To build DBRX, we utilized the same Databricks toolkit available to our customers. We used Unity Catalog to manage and govern our training data. We explored this data using newly acquired Lilac AI. We processed and cleaned the data using Apache Spark™ and Databricks notebooks. We trained DBRX using an optimized version of our open-source training library: MegaBlocks, LLM Foundry, Composer, and Streaming. We managed large-scale model training and fine-tuning across thousands of GPUs using Mosaic AI Training services. We recorded our results using MLflow. We collected human feedback through Mosaic AI Model Serving and Inference Tables to improve quality and safety. We manually experimented with models using the Databricks Playground. We found that Databricks tools excel in their respective uses and that we benefit from them being part of a unified product experience.
If you want to start using DBRX immediately, you can easily access it through Databricks Mosaic AI Foundation Model APIs. You can get started quickly with our pay-as-you-go pricing and query the model through our AI Playground chat interface. For production applications, we offer a provisioned throughput option to provide performance guarantees, support fine-tuned models, and ensure additional safety and compliance. To privately host DBRX, you can download the model from the Databricks Marketplace and deploy it on Model Serving.

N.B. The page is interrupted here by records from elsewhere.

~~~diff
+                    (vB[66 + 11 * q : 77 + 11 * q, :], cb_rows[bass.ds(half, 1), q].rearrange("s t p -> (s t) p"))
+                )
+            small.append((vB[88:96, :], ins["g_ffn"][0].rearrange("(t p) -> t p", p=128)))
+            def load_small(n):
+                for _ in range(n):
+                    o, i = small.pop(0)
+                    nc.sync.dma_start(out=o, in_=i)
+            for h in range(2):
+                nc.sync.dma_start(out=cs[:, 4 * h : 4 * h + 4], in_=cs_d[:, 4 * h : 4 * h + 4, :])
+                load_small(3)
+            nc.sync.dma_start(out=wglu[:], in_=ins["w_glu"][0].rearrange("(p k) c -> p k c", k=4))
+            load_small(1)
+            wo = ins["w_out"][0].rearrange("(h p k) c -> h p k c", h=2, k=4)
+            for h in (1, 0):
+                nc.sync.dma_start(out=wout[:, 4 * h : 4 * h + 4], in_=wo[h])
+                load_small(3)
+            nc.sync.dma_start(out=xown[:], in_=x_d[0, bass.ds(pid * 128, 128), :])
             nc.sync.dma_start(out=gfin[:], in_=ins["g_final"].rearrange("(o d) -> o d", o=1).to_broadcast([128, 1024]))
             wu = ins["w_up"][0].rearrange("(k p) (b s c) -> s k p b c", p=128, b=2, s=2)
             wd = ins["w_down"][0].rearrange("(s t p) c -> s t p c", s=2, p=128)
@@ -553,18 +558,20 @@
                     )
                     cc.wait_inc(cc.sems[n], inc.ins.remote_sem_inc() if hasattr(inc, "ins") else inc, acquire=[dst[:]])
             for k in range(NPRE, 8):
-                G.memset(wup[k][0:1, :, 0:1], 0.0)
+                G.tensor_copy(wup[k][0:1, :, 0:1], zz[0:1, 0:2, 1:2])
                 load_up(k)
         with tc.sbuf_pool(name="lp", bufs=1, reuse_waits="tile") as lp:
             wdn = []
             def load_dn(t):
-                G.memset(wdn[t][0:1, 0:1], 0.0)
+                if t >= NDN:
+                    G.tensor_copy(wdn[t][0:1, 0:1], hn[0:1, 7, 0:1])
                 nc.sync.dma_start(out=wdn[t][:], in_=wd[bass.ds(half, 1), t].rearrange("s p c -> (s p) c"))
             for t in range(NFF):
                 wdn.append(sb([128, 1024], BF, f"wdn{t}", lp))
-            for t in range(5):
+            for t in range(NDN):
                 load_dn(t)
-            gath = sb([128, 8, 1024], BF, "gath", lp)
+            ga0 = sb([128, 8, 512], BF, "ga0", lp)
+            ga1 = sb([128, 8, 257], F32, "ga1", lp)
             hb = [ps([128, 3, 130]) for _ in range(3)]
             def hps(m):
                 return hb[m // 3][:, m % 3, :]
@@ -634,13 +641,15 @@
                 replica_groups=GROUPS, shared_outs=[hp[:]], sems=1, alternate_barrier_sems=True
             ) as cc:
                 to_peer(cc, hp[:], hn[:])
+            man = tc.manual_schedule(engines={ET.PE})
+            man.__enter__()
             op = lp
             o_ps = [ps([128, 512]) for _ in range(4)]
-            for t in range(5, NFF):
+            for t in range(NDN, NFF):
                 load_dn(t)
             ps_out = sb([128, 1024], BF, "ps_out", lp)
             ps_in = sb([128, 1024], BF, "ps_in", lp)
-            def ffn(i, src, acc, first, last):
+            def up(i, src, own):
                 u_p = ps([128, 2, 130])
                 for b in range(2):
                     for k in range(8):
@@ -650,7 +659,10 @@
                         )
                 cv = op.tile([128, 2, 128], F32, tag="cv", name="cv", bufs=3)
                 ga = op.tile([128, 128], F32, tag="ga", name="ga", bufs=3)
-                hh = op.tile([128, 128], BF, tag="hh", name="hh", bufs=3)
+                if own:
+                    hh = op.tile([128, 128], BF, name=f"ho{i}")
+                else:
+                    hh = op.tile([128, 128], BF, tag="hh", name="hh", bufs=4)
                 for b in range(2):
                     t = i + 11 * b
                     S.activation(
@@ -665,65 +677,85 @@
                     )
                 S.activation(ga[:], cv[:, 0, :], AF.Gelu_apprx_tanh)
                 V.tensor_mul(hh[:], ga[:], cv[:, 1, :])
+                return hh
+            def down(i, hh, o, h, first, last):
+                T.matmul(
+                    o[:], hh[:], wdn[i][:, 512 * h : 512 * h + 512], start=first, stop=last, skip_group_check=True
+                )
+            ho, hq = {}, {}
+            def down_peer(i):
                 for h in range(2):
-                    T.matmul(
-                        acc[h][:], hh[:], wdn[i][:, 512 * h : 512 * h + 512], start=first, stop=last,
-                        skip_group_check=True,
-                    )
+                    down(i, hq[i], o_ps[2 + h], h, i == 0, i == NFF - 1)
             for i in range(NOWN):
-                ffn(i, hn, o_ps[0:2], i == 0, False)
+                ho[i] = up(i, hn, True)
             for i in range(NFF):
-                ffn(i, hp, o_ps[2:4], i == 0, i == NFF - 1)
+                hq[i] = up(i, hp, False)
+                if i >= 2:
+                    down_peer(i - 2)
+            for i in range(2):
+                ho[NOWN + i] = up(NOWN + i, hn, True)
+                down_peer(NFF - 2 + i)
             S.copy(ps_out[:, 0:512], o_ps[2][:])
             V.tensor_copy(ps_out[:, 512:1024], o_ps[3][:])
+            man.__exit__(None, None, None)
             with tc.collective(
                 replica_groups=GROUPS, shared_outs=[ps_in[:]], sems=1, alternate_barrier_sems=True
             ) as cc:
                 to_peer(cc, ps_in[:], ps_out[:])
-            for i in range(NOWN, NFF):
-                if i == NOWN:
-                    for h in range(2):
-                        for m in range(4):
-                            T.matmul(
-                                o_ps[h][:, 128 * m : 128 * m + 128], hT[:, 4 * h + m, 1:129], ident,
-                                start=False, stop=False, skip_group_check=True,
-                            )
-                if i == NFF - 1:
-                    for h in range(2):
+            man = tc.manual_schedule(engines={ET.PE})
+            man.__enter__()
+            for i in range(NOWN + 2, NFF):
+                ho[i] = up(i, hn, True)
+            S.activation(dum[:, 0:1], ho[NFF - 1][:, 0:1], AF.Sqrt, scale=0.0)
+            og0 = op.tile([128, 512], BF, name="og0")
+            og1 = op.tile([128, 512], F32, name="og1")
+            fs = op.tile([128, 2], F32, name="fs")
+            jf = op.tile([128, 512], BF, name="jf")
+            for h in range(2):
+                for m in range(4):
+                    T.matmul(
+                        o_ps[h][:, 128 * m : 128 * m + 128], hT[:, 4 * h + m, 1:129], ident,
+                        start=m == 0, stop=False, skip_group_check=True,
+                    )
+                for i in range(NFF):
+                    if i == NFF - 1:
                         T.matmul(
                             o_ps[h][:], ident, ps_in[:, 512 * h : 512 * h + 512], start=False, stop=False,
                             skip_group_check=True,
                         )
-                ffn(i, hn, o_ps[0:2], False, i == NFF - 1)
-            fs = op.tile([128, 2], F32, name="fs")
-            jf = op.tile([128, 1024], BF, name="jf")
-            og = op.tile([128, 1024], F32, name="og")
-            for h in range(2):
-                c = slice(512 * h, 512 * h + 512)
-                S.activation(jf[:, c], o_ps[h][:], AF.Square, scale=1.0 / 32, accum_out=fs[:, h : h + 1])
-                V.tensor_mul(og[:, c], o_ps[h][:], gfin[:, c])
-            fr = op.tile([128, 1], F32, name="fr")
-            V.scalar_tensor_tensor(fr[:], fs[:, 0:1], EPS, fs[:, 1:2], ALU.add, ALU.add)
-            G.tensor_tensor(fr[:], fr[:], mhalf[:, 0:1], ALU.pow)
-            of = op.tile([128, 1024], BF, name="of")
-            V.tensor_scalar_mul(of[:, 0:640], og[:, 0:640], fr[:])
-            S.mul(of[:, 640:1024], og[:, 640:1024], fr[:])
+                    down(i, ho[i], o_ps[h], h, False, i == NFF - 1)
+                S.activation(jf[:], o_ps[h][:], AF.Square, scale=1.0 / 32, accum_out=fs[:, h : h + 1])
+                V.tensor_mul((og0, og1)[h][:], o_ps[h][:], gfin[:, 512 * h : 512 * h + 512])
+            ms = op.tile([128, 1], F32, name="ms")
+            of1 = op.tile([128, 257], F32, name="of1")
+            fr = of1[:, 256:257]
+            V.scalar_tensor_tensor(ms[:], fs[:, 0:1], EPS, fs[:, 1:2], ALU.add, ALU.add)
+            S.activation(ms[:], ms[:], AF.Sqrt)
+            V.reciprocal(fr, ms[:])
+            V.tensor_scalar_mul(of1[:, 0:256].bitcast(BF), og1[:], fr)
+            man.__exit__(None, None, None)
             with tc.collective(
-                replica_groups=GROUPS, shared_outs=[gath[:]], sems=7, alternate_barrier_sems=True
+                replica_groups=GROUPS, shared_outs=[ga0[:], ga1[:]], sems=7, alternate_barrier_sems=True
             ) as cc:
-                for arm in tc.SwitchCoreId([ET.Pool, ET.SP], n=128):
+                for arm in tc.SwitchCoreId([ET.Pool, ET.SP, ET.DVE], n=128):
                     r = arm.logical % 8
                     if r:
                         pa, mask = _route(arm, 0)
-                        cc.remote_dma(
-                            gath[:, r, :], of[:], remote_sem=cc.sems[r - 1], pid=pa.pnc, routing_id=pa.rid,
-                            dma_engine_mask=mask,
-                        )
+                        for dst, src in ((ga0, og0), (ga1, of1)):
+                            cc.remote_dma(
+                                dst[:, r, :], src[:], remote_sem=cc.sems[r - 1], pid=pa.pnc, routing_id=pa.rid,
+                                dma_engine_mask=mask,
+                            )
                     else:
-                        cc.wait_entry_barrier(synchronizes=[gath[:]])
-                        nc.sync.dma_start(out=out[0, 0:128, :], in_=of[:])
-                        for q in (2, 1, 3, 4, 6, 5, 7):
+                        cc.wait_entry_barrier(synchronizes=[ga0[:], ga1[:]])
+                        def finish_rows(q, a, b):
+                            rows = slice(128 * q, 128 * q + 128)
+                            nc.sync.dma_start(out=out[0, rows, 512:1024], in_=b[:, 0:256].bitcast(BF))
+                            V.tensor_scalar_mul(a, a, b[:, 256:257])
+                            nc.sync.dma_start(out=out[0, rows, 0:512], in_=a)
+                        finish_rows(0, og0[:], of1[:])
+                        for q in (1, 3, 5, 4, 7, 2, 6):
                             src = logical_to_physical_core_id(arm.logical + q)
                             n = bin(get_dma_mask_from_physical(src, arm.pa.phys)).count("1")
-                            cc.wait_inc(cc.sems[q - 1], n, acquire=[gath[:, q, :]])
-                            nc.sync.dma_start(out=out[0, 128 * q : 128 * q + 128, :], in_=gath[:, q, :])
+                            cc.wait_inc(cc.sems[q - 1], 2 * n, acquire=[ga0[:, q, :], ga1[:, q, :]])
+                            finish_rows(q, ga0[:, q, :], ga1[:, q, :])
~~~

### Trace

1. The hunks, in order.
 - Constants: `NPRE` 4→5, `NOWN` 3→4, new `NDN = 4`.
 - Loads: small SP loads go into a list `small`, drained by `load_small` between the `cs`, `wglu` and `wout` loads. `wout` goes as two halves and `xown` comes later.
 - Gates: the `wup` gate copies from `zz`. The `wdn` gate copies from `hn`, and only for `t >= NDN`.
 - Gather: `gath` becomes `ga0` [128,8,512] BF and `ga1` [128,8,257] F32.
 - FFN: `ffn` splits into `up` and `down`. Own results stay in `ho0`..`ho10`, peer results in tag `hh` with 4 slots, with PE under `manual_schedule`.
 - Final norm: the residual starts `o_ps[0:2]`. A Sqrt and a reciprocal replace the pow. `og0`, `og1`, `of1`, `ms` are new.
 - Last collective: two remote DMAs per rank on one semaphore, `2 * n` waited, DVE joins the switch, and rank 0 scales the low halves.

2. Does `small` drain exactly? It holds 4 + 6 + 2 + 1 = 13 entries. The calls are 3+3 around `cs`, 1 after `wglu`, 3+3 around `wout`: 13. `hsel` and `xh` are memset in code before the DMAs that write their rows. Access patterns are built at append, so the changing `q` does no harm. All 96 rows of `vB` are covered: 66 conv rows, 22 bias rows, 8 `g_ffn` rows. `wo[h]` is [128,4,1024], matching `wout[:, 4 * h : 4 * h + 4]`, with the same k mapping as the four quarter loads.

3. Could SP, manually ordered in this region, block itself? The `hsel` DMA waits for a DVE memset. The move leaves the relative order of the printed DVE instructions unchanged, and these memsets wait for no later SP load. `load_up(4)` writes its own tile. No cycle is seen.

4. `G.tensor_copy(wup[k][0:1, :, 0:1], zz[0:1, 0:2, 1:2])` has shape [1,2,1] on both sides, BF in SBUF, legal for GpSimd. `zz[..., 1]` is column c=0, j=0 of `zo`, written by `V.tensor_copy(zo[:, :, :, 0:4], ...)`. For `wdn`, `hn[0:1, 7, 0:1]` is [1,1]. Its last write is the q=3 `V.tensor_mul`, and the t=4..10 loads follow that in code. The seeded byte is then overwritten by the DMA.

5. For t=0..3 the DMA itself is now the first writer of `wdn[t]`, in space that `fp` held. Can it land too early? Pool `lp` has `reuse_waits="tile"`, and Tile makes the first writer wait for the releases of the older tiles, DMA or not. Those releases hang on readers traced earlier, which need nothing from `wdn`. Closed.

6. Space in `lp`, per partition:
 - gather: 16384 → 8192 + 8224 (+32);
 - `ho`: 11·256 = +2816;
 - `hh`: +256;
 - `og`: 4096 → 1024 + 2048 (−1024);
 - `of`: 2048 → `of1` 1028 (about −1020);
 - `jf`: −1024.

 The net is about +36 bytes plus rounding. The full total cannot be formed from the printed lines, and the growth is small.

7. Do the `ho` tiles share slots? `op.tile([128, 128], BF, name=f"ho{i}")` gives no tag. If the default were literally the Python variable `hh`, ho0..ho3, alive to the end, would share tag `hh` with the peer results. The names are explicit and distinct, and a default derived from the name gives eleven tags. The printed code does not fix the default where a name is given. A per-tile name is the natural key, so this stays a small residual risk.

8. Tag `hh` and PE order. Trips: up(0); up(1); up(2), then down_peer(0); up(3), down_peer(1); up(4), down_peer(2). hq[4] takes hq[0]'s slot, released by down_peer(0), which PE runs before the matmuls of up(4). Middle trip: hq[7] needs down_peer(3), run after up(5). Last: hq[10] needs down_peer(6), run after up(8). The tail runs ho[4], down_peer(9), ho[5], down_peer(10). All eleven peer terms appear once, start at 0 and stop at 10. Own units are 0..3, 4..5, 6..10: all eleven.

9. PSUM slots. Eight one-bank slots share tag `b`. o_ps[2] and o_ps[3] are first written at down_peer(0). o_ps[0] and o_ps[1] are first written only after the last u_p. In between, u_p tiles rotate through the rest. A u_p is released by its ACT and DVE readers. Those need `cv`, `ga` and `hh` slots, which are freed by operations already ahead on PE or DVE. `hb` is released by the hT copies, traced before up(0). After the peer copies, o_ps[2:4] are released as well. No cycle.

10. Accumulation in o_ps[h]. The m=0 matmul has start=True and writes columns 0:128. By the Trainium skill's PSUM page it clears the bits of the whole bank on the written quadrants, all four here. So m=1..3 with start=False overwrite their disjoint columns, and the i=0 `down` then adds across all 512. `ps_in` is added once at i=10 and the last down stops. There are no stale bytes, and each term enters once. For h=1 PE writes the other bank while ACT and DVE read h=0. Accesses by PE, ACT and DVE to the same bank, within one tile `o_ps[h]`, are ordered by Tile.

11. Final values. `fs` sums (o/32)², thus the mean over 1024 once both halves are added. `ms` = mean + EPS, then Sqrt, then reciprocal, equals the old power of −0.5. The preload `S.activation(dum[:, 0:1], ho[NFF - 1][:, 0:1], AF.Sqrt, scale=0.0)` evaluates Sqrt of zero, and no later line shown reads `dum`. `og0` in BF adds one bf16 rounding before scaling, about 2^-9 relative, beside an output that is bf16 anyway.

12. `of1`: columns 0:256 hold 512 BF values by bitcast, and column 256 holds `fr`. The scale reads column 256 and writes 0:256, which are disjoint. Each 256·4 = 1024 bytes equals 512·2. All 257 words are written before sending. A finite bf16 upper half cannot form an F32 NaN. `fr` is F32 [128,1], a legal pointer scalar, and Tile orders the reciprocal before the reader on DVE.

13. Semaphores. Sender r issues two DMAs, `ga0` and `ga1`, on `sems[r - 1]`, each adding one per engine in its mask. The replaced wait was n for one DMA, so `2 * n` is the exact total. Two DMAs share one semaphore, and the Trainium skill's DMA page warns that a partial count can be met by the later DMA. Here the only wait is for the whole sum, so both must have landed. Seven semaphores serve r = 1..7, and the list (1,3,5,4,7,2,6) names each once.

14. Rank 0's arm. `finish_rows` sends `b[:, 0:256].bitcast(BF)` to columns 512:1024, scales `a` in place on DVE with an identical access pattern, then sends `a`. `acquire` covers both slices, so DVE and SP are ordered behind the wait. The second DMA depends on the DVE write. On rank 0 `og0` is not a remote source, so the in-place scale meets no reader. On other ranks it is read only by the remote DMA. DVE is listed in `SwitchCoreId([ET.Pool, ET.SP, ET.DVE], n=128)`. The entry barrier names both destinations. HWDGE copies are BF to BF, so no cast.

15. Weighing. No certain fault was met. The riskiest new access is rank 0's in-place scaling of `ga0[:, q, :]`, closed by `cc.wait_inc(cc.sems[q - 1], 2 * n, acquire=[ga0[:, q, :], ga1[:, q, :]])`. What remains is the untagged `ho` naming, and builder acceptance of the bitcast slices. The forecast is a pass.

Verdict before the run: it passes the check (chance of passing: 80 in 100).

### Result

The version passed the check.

At Databricks, we believe that every enterprise should be able to take control of its data and destiny in the emerging GenAI world. DBRX is a core pillar of our next-generation GenAI products, and we look forward to the exciting journey our customers will take as they leverage the capabilities of DBRX and the tools we used to build it. Over the past year, we have trained thousands of LLMs with our customers. DBRX is just one example of the powerful and efficient models that Databricks builds, suitable for a variety of applications, from internal functionalities to our customers' ambitious use cases.
For any new model, the journey of DBRX is just the beginning; the best work will be done by those who build on it: enterprises and the open community. This is just the beginning of our work on DBRX, and you should expect more results to come.
The development of DBRX is led by the Mosaic team, which previously built the MPT model series and collaborated with dozens of engineers, lawyers, procurement and finance experts, project managers, marketers, designers, and other contributors across various departments at Databricks. We thank our colleagues, friends, families, and communities for their patience and support over the past months.
In creating DBRX, we stand on the shoulders of giants in the open and academic communities. By making DBRX publicly available, we hope to give back to the community and look forward to building greater technologies together in the future. In this context, we are especially grateful for the work and collaboration of Trevor Gale and his MegaBlocks project (Trevor's PhD advisor is Databricks CTO Matei Zaharia), the PyTorch team and the FSDP project, NVIDIA and the TensorRT-LLM project, the vLLM team and project, EleutherAI and their LLM evaluation project, Daniel Smilkov and Nikhil Thorat from Lilac AI, and our friends at the Allen Institute for Artificial Intelligence (AI2) for their work and collaboration.